Another duty of the Senior Warden is to represent his Lodge in Grand Lodge should the Master not attend. It is almost inconceivable to imagine a Worshipful Master who fails to give his Lodge representation in the Grand Body. If circumstances should prevent his attendance he should see that a Warden or a proxy attends. In this connection Section 3 of the Constitutions says: "This Grand Lodge shall be composed of all its Grand Officers, the Past Grand Masters, Past Deputy Grand Masters, Past Grand Wardens, Past Grand Treasurers, Past Grand Secretaries, and one Representative from each Lodge (who shall be the Master, one of the Wardens in the order of seniority, or a Proxy duly elected by the Lodge)."

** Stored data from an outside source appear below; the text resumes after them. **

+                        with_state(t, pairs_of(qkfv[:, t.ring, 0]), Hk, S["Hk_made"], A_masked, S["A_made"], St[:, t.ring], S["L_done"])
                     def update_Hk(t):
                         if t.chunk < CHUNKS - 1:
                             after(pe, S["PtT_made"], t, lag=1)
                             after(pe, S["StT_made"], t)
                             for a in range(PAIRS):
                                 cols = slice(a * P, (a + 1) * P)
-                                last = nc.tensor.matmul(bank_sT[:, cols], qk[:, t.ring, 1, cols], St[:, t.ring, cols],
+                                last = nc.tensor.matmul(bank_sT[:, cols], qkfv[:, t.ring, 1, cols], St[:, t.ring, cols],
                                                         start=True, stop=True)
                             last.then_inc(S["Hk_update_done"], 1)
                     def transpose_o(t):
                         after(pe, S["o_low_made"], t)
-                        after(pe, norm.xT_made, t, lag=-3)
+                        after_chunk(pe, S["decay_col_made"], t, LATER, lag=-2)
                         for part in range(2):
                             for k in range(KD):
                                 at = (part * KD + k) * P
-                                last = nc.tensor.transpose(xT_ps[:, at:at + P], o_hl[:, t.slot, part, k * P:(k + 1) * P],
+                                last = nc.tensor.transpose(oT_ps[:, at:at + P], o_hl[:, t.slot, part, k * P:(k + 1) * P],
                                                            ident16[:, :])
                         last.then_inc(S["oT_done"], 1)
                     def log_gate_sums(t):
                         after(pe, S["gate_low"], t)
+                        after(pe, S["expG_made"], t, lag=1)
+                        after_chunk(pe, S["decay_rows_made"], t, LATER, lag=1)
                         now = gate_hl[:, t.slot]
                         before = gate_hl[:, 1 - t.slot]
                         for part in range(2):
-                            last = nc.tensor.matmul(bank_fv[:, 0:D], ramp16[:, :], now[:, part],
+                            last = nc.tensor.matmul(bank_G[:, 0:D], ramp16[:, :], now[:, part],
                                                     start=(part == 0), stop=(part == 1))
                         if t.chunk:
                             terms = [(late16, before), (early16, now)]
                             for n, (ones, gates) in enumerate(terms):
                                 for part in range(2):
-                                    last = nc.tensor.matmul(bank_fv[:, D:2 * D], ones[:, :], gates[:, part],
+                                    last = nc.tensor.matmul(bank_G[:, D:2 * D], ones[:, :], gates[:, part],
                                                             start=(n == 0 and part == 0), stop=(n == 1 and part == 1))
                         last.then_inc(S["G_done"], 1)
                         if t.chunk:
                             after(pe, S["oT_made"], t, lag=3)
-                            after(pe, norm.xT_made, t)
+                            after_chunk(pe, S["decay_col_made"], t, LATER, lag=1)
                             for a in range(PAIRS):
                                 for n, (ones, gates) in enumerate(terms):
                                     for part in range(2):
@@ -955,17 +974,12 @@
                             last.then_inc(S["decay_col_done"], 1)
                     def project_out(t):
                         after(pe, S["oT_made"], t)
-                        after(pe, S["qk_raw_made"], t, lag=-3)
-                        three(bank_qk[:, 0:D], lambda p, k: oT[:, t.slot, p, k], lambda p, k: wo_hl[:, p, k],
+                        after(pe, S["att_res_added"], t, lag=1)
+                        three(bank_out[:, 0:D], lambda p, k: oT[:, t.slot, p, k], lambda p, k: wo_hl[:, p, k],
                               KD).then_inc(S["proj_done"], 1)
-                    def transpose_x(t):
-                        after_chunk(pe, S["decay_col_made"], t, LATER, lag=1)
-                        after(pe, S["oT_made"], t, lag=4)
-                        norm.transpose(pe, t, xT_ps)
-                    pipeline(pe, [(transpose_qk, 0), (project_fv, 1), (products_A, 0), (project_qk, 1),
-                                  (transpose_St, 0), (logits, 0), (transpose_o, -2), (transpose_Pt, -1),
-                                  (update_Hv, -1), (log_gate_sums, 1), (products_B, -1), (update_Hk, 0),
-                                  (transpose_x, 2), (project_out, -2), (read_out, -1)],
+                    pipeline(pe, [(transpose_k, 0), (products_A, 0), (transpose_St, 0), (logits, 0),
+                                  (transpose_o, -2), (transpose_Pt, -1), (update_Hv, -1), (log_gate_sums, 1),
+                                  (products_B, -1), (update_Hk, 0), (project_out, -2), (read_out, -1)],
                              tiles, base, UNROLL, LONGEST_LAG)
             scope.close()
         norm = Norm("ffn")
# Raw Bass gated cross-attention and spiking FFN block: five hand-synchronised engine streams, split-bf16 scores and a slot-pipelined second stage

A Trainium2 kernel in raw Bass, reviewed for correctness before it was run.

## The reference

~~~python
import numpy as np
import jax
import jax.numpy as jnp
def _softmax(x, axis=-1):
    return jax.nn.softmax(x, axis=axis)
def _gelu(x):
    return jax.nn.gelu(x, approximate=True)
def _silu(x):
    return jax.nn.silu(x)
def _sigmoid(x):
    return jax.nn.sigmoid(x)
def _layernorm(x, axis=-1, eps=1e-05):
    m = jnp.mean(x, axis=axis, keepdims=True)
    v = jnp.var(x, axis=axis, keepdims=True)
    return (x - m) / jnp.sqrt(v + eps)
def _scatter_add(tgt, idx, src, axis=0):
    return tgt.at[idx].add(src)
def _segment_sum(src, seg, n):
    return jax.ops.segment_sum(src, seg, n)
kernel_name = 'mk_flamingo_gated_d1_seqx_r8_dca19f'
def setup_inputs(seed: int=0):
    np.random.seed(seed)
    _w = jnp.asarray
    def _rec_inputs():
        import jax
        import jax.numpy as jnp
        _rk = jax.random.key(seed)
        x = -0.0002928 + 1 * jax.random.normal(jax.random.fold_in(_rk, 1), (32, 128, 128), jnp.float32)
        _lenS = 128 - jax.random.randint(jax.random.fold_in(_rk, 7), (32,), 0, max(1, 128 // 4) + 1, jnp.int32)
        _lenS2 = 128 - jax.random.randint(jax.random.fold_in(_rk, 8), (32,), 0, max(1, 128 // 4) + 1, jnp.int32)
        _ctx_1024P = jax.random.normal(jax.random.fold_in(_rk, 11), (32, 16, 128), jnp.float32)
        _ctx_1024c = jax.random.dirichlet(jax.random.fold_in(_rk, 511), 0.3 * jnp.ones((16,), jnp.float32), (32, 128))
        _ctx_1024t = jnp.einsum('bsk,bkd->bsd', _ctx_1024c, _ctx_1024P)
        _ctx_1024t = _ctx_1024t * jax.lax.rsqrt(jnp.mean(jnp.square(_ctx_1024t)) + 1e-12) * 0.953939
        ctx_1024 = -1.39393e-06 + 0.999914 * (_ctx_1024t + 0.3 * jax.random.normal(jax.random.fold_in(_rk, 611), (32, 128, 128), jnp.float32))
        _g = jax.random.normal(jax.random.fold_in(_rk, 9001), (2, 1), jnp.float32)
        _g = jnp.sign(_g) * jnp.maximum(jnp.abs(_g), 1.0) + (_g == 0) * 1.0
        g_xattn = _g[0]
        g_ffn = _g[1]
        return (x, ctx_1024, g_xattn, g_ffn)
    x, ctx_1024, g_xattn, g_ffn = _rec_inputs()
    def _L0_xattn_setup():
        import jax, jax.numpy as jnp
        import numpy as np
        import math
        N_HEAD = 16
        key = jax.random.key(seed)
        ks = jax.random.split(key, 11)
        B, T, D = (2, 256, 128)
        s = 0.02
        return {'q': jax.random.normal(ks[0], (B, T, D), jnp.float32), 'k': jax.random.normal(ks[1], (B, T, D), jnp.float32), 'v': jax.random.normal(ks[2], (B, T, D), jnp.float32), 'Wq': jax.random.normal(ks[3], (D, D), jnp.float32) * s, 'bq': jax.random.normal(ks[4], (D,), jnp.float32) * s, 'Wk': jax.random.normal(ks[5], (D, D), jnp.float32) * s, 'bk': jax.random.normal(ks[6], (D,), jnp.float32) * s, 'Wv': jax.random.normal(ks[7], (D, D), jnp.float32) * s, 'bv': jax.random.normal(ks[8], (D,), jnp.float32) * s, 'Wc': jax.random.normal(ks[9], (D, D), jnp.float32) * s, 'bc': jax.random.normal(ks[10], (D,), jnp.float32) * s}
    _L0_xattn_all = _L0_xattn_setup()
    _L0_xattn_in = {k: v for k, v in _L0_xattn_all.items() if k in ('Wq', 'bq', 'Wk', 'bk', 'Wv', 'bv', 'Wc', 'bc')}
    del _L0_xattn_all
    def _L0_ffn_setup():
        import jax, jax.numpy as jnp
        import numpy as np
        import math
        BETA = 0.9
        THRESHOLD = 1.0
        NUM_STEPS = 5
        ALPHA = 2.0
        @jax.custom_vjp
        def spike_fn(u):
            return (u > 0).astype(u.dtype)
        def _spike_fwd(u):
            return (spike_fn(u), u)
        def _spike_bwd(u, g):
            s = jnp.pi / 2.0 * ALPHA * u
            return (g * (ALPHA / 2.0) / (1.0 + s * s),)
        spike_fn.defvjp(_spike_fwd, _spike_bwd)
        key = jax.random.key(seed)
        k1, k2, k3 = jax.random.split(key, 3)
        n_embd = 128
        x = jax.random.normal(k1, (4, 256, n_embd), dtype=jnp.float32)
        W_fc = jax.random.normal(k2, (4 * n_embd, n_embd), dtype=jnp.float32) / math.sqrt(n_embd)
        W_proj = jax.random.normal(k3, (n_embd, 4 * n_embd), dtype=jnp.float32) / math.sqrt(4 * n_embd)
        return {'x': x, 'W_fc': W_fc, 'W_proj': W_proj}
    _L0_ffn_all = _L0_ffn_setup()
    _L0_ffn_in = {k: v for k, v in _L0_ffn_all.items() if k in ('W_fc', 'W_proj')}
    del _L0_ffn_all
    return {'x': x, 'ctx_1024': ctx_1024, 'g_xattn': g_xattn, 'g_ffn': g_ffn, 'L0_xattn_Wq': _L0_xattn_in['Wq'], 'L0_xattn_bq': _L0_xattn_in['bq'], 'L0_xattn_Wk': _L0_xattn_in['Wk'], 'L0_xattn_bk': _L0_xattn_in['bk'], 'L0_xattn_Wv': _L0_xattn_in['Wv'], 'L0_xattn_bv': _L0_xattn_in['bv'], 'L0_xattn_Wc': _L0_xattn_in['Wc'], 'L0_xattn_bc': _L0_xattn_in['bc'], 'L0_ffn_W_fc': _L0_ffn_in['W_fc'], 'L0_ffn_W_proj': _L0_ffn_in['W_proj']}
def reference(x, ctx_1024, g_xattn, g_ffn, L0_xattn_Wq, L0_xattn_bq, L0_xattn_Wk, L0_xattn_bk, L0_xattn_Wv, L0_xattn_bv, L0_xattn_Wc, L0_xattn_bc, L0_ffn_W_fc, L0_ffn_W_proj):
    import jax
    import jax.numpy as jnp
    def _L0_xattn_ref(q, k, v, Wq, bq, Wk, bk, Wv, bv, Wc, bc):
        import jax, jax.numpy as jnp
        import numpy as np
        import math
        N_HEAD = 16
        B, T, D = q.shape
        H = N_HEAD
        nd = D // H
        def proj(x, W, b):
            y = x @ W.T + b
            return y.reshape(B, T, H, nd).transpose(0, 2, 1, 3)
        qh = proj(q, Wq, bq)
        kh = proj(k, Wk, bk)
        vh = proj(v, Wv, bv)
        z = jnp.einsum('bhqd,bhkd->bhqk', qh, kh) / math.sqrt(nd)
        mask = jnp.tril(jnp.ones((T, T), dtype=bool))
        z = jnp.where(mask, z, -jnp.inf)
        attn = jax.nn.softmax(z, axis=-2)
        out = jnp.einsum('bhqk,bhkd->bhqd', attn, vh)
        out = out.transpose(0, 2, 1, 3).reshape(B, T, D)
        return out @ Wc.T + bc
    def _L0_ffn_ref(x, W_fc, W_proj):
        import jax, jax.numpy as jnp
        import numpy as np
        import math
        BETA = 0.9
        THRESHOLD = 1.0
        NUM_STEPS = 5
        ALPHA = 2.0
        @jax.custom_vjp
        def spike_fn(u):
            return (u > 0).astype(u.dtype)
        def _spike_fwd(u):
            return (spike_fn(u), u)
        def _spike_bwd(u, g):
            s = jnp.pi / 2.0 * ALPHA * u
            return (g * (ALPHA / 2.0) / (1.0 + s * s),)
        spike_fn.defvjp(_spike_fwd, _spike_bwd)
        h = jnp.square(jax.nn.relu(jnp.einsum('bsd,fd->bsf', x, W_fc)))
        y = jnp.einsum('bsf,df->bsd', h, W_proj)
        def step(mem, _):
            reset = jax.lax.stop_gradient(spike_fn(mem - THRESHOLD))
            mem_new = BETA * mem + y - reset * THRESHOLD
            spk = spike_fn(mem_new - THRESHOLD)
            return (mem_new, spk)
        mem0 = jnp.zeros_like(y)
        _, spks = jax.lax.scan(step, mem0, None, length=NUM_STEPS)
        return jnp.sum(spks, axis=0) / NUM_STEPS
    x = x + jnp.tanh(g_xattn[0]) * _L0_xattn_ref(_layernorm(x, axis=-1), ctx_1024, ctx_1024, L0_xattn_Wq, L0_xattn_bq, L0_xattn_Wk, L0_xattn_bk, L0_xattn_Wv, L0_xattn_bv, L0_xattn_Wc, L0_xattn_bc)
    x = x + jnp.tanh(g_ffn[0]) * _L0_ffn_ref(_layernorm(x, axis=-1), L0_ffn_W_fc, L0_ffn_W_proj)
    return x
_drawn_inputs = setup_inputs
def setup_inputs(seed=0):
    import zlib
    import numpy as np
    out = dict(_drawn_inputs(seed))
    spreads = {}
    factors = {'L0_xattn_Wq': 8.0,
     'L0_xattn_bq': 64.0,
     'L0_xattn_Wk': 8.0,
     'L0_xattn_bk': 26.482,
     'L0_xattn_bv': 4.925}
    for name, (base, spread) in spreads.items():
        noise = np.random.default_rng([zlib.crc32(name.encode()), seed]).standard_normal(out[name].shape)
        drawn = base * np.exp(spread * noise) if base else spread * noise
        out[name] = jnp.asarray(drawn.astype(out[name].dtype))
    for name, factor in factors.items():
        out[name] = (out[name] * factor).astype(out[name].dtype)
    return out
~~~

When the Senior Warden represents his Lodge at Grand Lodge he should give a report to the Lodge of the proceedings, just as the Master would have done. This report should be supplemented by reading to the Brethren from the Transactions when they are received, from which a liberal education in matters Masonic may be obtained. Too seldom is seen a bookcase containing bound volumes of the Grand Lodge Transactions, extending back for a number of years, where the Brethren may have access to them. This valuable book too frequently never finds its way into the Lodge-room, where by every right it belongs.
Thus does the ritual, as we contemplate it, emphasizes the work of the Senior Warden, giving it a we perhaps had not dreamed of. For upon this Officer rests a task of the utmost importance. And upon his conception of his duty to his Brethren depends much of it usefulness as a character-forming and character-building institution.